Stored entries
Start of Block
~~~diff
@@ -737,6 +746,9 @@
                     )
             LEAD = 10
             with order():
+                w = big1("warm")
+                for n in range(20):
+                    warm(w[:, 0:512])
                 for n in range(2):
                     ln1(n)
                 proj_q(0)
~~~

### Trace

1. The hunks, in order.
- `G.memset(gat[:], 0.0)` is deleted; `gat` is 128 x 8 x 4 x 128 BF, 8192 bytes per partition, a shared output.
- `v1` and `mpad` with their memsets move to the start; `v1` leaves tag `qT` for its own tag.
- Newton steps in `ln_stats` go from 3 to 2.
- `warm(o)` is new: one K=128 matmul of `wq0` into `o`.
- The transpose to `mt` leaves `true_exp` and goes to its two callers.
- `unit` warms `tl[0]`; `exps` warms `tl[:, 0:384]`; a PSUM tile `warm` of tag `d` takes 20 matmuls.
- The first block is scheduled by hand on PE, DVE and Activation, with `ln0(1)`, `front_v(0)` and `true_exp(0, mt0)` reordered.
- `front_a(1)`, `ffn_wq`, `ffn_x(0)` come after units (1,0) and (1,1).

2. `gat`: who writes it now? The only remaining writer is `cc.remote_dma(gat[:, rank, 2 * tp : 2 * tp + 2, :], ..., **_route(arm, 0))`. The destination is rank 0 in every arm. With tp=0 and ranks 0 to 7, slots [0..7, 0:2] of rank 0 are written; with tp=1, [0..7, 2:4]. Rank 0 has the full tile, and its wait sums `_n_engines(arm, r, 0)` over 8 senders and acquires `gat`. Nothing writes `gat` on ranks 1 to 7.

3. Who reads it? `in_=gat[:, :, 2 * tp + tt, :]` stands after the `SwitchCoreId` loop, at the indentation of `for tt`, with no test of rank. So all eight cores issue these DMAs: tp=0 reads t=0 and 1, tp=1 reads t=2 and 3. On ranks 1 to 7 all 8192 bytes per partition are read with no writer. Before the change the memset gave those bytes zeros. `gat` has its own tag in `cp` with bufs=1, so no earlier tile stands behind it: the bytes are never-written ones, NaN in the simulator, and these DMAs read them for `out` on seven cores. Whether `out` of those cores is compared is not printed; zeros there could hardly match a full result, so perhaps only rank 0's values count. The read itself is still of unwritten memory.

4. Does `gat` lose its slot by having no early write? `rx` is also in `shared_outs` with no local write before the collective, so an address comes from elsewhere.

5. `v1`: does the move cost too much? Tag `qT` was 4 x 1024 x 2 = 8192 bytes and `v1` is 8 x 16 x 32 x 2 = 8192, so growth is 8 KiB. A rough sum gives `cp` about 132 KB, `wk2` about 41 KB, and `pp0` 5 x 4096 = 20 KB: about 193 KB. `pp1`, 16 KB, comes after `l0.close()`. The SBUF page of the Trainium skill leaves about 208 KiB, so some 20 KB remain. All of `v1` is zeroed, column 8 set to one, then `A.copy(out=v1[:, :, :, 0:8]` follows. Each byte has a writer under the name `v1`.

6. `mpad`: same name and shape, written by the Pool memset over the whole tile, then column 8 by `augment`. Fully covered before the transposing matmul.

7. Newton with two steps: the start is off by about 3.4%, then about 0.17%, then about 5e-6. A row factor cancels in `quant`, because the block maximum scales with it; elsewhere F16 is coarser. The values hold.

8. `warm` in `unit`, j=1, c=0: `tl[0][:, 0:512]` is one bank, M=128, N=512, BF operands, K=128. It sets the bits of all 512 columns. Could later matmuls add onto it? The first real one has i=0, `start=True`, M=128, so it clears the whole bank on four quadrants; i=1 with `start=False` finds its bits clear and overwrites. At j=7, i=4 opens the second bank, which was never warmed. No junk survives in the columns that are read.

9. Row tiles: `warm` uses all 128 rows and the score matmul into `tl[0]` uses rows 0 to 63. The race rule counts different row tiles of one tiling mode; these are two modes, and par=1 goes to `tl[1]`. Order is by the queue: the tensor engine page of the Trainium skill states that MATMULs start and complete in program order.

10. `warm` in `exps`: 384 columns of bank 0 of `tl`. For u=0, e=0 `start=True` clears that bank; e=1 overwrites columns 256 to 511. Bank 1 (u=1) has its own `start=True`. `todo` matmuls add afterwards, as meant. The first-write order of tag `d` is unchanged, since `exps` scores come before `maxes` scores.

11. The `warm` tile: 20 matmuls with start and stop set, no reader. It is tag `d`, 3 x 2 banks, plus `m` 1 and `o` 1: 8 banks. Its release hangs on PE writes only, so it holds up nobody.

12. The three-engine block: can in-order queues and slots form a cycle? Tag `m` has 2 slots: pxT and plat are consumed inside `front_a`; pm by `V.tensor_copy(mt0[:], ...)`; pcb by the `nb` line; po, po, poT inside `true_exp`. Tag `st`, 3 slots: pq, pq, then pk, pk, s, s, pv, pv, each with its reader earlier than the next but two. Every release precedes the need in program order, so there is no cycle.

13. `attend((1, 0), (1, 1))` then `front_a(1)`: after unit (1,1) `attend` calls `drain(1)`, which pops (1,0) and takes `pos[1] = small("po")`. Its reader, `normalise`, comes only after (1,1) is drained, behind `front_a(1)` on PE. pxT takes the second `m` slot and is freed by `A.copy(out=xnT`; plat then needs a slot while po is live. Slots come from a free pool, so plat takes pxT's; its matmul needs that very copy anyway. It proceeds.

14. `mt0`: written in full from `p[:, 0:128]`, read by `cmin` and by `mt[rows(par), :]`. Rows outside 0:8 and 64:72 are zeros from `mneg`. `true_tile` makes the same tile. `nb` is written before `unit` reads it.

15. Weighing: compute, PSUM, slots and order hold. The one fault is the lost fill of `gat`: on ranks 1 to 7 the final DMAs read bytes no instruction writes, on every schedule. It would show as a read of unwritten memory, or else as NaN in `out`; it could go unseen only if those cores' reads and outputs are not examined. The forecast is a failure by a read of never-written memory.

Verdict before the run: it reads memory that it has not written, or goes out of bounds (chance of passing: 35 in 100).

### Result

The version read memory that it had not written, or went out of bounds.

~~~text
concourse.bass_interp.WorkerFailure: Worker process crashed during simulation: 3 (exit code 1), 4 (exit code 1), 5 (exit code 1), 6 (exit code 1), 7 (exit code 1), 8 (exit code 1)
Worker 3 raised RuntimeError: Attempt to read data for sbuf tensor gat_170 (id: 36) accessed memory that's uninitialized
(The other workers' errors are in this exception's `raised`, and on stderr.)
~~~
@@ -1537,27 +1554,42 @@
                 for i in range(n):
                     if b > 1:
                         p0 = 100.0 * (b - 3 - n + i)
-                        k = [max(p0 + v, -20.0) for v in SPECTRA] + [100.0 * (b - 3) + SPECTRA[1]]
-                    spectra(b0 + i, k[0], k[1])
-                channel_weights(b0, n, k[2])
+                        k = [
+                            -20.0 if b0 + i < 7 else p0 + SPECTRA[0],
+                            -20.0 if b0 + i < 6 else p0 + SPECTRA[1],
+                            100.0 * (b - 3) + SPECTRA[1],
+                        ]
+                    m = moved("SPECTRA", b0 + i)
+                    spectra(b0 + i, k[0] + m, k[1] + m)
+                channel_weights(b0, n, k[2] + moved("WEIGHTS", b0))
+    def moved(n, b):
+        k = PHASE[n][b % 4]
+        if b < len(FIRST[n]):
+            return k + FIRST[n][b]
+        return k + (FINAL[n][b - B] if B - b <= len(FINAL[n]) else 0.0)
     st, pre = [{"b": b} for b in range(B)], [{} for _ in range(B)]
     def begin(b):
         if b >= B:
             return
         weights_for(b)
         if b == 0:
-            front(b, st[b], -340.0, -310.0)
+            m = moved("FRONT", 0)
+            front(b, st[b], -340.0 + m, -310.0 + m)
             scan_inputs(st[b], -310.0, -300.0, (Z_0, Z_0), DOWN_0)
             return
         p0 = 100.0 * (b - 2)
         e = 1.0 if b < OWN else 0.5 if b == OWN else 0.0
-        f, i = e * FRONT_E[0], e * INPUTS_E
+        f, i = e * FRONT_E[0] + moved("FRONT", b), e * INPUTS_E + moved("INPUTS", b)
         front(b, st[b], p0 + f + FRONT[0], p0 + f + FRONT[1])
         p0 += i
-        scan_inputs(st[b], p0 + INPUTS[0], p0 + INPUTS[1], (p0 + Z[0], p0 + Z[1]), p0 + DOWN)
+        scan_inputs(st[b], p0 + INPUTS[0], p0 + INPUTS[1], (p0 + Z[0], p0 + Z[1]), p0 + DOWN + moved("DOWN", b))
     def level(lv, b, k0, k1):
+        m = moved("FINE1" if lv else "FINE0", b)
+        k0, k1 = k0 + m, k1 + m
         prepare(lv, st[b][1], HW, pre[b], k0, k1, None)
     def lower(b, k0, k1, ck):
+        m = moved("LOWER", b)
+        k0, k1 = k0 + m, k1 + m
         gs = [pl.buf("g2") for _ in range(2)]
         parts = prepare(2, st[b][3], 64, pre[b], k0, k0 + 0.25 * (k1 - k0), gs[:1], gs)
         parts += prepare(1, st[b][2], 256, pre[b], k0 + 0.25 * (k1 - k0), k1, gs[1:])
End of Block
#### [WHAT TO WORK ON]
Look for the word "raised". Copy out every line of the data that has it.

#### [ANSWER BOX]
Worker 3 raised RuntimeError: Attempt to read data for sbuf tensor gat_170 (id: 36) accessed memory that's uninitialized
(The other workers' errors are in this exception's `raised`, and on stderr.)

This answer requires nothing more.